GetJar has a run rate of 100 million downloads a month, which probably puts it in contention with Android Market for the No. 2 app store slot (Google doesn’t release Market download numbers). GetJar CEO Ilja Laurs originally tried to create an operator-centric model, offering up the GetJar app store as a way for carriers to compete against the big platforms. But GetJar discovered that the direct-to-consumer proposition was much more powerful, generating only 10% of its downloads from operators (CP: GetJar: Operators have lost the consumer). GetJar didn’t need a big mobile brand—whether Google or Vodafone—backing it up to attract developers and sell apps, and now it’s almost abandoned that side of its business entirely. (Laurs will deliver Wednesday’s keynote at Mobile Connections.)

Even the most policed platform, Apple’s is starting to see defections. Cydia founder Jay Freeman estimates that 10% of all iPhones globally are now jailbroken, allowing consumers to escaped the confines of the iTunes App Store and download unsanctioned modifications and apps from stores like Cydia’s. Cydia has experienced success despite Apple’s direct and indirect attempts to shut it down.
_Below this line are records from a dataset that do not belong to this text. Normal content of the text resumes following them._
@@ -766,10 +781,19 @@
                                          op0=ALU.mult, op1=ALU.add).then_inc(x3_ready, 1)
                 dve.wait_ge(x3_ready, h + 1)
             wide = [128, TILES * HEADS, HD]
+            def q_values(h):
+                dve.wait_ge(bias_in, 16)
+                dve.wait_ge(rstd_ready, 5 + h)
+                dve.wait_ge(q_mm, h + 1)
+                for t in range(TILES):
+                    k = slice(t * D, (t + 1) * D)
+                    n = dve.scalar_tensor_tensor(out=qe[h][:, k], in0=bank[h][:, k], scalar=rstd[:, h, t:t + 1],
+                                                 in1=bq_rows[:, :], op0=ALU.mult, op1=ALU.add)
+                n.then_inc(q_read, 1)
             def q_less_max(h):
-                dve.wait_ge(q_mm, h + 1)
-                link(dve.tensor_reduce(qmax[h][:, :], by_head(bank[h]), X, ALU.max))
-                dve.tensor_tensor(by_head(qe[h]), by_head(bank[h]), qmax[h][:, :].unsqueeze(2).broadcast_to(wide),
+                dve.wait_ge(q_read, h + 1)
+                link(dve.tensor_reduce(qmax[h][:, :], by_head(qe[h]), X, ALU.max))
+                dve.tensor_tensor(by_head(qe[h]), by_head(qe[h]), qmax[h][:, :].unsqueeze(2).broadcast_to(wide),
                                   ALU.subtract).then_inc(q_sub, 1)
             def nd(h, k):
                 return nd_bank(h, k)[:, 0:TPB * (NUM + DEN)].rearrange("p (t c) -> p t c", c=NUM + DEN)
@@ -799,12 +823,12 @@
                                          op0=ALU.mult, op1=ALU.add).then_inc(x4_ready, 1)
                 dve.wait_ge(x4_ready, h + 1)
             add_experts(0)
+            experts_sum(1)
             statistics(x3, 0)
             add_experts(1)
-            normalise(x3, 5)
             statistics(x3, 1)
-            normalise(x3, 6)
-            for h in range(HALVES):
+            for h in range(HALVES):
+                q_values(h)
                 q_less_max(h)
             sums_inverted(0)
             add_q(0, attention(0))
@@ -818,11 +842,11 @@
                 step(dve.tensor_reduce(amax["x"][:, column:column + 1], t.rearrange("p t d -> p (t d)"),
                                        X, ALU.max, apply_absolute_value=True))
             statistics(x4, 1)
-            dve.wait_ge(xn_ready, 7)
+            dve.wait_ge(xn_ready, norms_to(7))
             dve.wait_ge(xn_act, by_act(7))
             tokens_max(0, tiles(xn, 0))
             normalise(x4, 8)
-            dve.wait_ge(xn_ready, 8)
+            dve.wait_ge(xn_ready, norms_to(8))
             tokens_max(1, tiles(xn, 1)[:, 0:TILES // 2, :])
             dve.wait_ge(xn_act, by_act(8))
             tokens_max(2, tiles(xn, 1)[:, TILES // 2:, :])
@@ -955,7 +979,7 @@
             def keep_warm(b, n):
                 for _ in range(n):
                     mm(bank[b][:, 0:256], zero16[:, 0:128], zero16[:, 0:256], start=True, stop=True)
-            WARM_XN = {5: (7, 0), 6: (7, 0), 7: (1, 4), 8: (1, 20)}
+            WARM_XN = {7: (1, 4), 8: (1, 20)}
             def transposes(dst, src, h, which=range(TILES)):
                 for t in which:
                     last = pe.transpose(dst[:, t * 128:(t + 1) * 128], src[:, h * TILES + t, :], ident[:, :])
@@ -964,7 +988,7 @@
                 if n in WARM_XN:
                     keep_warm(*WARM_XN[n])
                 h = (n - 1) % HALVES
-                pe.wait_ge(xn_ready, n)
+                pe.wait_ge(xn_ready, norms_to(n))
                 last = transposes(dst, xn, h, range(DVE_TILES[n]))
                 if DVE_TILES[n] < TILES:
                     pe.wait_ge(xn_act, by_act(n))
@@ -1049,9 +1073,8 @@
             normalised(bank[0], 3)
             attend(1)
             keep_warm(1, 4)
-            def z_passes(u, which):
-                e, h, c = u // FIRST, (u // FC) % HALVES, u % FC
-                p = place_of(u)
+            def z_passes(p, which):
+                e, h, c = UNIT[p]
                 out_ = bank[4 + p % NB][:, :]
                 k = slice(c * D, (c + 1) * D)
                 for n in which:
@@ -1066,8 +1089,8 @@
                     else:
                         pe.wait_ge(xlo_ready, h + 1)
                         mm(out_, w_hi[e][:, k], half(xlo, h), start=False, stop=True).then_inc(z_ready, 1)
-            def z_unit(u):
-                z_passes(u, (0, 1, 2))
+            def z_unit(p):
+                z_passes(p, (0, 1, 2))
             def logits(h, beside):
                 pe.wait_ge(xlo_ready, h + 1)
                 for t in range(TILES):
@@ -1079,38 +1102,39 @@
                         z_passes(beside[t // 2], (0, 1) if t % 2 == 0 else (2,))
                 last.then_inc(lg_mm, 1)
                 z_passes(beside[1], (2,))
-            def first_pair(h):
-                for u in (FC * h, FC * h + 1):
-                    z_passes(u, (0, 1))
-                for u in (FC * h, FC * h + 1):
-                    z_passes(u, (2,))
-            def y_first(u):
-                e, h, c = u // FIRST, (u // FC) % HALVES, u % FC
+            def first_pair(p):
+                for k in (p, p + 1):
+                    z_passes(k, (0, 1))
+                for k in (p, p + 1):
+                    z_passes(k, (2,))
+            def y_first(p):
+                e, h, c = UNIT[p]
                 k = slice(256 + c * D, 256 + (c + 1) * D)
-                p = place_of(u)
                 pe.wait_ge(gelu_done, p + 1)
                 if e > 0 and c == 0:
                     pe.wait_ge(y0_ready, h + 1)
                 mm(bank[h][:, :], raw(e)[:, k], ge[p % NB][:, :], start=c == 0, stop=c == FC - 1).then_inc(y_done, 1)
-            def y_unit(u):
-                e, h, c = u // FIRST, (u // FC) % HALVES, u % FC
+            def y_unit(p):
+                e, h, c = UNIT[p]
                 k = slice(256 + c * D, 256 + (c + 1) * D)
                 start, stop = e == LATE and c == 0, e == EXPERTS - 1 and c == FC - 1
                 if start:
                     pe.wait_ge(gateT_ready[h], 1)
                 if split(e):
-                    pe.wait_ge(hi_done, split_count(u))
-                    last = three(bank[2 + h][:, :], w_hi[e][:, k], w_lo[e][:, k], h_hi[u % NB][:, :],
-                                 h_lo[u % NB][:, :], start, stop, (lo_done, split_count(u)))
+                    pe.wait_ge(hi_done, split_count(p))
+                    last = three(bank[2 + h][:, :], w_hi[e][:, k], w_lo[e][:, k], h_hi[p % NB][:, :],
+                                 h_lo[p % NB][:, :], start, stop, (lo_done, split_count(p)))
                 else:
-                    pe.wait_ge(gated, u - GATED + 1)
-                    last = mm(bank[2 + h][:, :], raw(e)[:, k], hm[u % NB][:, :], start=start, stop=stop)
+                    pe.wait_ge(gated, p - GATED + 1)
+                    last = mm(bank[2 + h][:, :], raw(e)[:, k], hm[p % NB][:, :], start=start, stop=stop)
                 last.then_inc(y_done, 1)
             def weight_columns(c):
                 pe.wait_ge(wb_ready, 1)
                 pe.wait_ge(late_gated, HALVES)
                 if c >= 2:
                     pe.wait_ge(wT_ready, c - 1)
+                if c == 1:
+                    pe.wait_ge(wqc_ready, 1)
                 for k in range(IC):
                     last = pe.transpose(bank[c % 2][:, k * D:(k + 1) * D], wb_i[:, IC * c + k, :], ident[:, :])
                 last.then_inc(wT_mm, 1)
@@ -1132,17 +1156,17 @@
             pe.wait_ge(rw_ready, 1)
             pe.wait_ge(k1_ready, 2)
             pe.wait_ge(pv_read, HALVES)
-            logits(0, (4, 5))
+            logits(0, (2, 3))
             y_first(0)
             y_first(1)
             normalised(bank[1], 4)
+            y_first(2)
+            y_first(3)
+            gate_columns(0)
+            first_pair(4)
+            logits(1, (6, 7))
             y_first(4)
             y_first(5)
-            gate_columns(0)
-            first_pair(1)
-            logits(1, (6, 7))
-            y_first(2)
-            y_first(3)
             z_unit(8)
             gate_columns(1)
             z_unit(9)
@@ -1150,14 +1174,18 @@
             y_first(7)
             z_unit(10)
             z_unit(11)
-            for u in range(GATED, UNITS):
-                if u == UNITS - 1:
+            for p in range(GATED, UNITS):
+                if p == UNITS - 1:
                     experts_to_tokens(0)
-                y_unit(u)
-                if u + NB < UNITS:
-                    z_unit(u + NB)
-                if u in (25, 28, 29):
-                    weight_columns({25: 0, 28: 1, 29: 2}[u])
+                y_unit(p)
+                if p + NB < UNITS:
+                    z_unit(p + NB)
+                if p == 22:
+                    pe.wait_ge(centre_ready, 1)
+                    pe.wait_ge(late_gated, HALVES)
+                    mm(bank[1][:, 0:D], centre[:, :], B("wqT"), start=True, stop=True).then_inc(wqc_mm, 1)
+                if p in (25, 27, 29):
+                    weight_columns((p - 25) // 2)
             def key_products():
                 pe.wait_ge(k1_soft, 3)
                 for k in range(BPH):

Jailbreaking is illegal in some countries, and Apple is constantly wiping iPhones of their mods through OS updates. At his keynote today, Freeman said even while Apple is constantly re-jailing phones, users steadily return to the Cydia after getting new jailbreaks (MobileDevPro: iPhone jailbreak king points to the limitations of the platform app stores)
Of course, those frequenting the independent app stores (particularly Cydia’s) tend to be the more tech savvy, while mass market users tend to stick with the big platform stores. But it’s important to remember it was those tech-savvy early adopters that led the mass market to the smartphone in the first place and the official app stores along with it. They may just lead the mass market away from them.

Of course, the platform providers won’t take this lying down. Apple is doing its best to crush alternatives, though Google is probably much more indifferent to where Android apps come from. The result, though, may be that the platform providers become more closed. That never works—just look at the operators. Closing ranks would stifle innovation further and likely only increase the flow of users and developers away from the platform vendors.
We already may be seeing early evidence of this with Research in Motion (NASDAQ:RIMM). While RIM is greatly expanding development opportunities for its new PlayBook (officially launched today) and the BlackBerry Tablet OS, supporting Android Java apps, HTML5 Web apps and Adobe AIR as well as the PlayBook’s native QNX environment, it’s also clamping down on independent app distribution, limiting all app downloads to BlackBerry App World.

Of course, if we are to witness a great exodus from the platform app stores, it will take some time. And because of the explosion in new smartphone sales and penetration, we’re going to see official app store downloads grow incredibly before they start shrinking. But if the platform vendors don’t watch their step, they could set off that developer and consumer flight sooner. The operators micro-managed their content portals to the point of irrelevance; the OS vendors can do it, too.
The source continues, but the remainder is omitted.